Comparisons of previous and proposed methods.

Category	Methods	Advantages	Disadvantages	Performance	Year	Ref.
Non-learning-based	Geometric parameter optimization	Fast processing speed	The number of thresholds to be set is large	True positive rate (TPR) of 90% and 78% for crosswalks and arrows, respectively	2011	[5]
	HOG features and template matching	A good ability to cope with the cases of limited occlusions and the variations of lighting condition	- In bright conditions, system is sensitive to shadows - High FPR for simple but important signs such as forward arrows	TPR of 90.1% and false positive rate (FPR) 0.9%	2012	[6]
	Template matching	Fast processing speed	Damaged road marking can cause misclassification, and the classification accuracy is affected by the illumination variation	Detection rate of 95.8% and 84% on the highway and city roads, respectively	2012	[7]
Learning-based	HOG features and total error rate (TER)-based classifier	Fast computing time compared to SVM-based method	Damaged or shadowed markings increase FPR	Overall classification accuracy of 99.2%	2015	[19]
	HOG features and SVM	Showing high accuracy with the trained datasets	Recognition accuracy can be affected by damaged or shadowed markings	Quantitative accuracies were not reported	2015	[8]
				F-measure of 0.91	2015	[9]
				Average accuracy of 91.7%	2014	[24]
	Fourier descriptor and KNN classifier	Robust to noises on road marking	Sensitive to occlusion, dirty markings or poor visibility	Average error of 6%	2004	[12]
	Artificial Neural Network	Higher accuracy with trained datasets compared to non-learning-based method	Performance of testing data can be affected by trained dataset	Quantitative accuracies were not reported	1994	[15]
				The average accuracy of white markings is about 71.5%, and for orange markings it was about 46%	2014	[16]
				Accuracy of 85% for arrows	2012	[17]
	BING, PCA network, and SVM classifier	The area of road marking can be detected by BING method without lane detection	Performance of testing data can be affected by trained dataset	Accuracy of 96.8%	2015	[18]
	Proposed method (CNN)	Arrow-road markings in various environments including damaged ones can be correctly recognized independent of the kinds of datasets by intensive training of CNN	Time consuming procedure for training is required for CNN	Average accuracy and F_score are 99.88% and 99.94%, respectively

The remainder of this paper is organized as follows. In Section 3, our proposed system and methodology are introduced. The experimental setup and results are presented in Section 4. Section 5 includes both our conclusions and discussions on some ideas for future work.

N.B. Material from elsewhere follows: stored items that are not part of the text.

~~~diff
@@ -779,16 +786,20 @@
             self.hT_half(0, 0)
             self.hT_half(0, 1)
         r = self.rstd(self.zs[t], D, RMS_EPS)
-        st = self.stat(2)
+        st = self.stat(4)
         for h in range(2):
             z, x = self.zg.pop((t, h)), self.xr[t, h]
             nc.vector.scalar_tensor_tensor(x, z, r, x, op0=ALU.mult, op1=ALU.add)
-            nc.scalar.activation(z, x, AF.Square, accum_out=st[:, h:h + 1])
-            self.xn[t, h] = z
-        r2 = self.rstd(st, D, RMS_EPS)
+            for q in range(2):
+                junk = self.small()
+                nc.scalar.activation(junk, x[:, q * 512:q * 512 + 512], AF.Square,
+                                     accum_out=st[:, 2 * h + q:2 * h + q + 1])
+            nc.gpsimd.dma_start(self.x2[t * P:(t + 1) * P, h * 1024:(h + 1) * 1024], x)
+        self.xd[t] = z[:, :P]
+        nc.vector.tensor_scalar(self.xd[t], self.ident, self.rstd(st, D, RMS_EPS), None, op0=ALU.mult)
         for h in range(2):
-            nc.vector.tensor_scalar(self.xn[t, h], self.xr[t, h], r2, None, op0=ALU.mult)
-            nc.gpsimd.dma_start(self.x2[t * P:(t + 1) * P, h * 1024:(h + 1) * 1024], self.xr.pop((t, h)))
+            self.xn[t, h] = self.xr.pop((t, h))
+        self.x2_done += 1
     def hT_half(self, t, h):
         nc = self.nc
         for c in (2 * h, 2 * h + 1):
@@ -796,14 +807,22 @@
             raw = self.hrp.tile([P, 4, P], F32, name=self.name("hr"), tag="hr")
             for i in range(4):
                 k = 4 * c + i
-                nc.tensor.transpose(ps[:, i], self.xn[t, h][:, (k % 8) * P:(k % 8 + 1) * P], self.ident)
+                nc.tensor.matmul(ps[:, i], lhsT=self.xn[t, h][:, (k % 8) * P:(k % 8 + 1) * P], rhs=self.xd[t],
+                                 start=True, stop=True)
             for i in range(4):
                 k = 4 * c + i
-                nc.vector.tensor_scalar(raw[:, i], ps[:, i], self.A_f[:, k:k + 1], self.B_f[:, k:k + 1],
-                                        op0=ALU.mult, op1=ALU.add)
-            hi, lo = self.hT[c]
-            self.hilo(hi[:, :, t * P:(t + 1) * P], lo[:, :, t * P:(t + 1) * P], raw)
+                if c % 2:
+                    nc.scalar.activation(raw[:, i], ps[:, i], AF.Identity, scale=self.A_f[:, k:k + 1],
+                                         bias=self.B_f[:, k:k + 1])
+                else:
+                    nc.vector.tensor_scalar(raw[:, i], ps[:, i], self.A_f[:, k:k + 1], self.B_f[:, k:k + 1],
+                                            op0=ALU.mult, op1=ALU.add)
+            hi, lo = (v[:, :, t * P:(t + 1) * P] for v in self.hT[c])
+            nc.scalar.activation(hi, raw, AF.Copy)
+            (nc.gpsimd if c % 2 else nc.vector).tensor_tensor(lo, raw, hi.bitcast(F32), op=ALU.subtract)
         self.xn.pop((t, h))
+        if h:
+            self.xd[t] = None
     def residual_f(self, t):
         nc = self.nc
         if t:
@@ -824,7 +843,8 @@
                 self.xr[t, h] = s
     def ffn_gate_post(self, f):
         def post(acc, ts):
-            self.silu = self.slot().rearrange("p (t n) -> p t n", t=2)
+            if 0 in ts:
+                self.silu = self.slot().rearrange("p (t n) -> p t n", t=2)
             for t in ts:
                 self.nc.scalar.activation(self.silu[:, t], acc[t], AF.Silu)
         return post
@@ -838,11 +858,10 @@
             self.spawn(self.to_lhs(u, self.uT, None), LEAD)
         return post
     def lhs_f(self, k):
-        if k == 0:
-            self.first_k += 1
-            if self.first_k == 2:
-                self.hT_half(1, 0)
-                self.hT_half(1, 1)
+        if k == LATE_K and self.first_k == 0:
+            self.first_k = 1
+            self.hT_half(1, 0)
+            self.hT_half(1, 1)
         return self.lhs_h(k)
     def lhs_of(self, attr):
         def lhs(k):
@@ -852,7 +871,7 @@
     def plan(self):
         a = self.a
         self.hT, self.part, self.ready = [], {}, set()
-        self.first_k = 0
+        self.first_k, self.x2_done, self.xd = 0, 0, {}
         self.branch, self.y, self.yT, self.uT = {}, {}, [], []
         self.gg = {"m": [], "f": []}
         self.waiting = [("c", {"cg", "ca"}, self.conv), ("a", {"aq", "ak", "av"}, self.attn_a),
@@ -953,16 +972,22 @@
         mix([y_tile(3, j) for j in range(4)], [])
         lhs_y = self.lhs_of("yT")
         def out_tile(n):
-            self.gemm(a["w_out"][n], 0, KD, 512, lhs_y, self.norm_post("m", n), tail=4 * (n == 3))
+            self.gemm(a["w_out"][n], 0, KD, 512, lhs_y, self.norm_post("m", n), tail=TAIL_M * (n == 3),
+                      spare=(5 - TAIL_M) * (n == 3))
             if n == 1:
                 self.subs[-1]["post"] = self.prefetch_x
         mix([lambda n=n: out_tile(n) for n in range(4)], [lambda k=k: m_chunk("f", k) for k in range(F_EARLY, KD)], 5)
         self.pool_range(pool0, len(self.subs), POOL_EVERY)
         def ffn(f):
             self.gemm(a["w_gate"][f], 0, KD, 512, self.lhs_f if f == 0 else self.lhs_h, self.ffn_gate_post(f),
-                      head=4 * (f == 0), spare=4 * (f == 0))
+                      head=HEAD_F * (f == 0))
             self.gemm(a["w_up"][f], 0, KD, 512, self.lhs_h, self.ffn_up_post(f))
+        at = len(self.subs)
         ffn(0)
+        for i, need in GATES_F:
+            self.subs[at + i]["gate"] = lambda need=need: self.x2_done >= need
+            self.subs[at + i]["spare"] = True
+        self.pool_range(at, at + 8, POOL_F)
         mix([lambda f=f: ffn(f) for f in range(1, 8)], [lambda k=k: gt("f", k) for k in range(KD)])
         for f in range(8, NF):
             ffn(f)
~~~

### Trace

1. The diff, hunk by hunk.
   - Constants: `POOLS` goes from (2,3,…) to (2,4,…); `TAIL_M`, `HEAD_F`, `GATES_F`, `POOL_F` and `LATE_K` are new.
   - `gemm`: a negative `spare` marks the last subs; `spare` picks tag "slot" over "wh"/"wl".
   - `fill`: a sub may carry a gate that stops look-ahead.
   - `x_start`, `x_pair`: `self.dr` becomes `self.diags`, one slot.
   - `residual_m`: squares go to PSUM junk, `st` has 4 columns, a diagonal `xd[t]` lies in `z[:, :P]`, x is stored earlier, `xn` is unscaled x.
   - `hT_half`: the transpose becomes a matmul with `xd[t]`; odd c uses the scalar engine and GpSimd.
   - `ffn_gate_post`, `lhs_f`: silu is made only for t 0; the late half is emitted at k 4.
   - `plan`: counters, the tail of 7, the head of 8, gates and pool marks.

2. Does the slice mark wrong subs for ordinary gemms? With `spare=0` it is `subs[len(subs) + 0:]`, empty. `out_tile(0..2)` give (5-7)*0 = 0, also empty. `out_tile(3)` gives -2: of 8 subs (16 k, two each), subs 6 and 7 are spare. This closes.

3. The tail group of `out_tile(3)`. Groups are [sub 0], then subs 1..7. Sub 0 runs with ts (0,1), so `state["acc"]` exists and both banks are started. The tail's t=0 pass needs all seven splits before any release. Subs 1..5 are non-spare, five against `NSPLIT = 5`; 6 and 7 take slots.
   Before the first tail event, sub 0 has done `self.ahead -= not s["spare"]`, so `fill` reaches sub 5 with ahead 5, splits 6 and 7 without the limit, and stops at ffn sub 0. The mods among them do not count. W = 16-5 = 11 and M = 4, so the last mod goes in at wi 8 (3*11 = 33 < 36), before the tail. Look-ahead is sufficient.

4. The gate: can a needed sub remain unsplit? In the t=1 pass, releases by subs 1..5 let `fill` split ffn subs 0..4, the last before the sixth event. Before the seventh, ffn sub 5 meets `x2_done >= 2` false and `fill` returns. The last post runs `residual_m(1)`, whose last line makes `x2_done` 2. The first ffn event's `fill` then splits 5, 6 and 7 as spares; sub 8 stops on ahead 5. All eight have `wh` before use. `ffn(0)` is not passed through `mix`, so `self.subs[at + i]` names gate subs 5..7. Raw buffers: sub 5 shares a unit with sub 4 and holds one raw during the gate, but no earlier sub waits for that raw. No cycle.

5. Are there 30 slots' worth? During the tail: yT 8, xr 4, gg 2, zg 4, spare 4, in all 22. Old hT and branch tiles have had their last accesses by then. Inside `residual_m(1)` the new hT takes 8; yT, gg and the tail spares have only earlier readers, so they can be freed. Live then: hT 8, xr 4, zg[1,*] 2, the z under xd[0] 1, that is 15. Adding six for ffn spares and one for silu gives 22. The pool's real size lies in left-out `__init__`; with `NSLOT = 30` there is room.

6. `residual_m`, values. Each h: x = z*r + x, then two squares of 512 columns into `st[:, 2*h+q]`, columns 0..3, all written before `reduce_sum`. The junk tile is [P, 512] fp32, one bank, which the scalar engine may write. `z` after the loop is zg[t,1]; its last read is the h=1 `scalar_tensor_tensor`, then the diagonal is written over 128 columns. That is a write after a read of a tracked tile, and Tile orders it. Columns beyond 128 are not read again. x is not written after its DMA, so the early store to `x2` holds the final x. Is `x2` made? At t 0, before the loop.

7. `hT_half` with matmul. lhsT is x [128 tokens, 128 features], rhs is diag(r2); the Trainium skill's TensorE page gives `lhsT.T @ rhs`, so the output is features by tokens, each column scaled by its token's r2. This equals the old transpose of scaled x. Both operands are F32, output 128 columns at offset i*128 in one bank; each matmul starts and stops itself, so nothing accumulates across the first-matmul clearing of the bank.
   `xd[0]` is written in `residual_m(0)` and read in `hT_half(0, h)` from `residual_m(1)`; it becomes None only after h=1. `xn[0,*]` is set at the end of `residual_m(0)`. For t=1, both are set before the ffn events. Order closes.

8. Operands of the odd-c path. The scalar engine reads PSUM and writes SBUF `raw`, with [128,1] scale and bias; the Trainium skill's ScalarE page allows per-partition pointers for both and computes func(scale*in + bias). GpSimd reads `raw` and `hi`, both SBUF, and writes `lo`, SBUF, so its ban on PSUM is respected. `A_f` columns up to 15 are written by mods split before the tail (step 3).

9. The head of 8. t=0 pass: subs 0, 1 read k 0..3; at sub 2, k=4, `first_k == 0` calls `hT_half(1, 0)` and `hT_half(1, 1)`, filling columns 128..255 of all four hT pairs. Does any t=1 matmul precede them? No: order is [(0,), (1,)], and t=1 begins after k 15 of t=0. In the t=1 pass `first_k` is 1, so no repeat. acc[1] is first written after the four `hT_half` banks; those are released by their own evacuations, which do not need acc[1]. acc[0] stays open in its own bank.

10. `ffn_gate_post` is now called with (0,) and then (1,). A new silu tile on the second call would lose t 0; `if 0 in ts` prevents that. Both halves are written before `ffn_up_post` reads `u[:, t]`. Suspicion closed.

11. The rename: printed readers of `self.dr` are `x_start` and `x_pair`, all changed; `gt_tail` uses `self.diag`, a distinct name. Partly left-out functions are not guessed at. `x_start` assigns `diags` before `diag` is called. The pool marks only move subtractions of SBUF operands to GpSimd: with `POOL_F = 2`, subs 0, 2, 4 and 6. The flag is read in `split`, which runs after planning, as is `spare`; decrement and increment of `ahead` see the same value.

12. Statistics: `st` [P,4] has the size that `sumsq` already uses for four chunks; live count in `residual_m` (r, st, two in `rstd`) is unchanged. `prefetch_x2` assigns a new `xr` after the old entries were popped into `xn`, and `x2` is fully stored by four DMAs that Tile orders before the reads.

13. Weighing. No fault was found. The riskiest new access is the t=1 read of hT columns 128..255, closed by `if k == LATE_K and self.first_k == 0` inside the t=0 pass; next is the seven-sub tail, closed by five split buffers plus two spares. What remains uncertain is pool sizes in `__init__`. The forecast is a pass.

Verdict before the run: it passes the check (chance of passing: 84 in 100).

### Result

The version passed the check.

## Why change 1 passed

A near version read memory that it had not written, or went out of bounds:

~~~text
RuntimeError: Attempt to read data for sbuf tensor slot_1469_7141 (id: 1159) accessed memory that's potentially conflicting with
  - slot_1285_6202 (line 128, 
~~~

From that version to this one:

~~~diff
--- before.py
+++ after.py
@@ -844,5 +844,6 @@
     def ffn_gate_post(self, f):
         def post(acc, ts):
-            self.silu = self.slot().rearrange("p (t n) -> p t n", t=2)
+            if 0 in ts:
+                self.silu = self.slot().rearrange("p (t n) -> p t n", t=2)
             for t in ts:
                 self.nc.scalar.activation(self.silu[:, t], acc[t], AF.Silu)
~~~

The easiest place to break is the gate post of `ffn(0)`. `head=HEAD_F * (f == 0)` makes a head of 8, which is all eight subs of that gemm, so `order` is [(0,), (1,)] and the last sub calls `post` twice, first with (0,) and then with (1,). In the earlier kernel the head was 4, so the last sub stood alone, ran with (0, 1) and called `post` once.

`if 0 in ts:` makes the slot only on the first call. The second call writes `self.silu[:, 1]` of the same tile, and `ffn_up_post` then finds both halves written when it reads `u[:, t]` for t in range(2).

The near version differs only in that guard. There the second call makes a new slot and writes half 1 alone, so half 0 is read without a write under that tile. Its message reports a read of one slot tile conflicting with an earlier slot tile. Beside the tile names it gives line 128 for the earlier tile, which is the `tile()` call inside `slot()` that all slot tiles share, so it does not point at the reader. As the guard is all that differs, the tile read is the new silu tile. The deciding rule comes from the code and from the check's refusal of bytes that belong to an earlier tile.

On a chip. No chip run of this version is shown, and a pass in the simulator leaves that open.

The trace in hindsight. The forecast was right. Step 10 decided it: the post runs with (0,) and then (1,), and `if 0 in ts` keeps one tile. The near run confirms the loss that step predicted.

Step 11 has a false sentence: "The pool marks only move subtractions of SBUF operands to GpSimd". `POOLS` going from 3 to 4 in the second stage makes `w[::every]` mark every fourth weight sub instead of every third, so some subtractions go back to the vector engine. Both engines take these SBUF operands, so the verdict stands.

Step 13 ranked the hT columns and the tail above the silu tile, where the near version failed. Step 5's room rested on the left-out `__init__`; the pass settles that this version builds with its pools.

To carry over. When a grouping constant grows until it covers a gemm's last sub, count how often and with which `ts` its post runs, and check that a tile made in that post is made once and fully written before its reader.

3. Proposed Method for the Recognition of Arrow-Road Markings

3.1. Overall Flowchart of Proposed Method

In Figure 1, we show the overall flowchart of our method. As the 1st step, an arrow-road marking image is inputted, and its size is normalized into the image of 265 × 137 pixels in height and width, respectively (Step (2) in Figure 1). This is because the size of input image to CNN should be same. Then, the normalized image is used as input to pre-trained CNN, and based on the output of CNN, the input arrow-road marking image is determined as one of six arrow-road markings. In our research, six types of arrow-road markings are recognized, such as forward arrow (FA), forward-left arrow (FLA), forward-left-right arrow (FLRA), forward-right arrow (FRA), left arrow (LA), and right arrow (RA). Detailed explanations of CNN structure are shown in Section 3.2, Section 3.3 and Section 3.4.

Figure 1

Overall flowchart of proposed method.

3.2. Architecture of the CNN

In our research, we introduce an arrow-road marking recognition method based on a CNN [25]. The entire process of our CNN architecture is shown in Table 2 and Figure 2. The network consists of the following specific layers: (1) three convolutional layers, each with: (2) a rectified linear unit (ReLU) layer; (3) a cross channel normalization (CCN) layer; and (4) a max pooling layer. A heap of convolutional layers is followed by four fully connected layers. Each fully connected layer is followed by a ReLU layer for the first three fully connected layers. A dropout layer is inserted before the fourth fully connected layer, which is then followed by a softmax layer and a classification layer. In the following subsections, we describe each of these layers in detail.

Table 2

The CNN architecture used in our research.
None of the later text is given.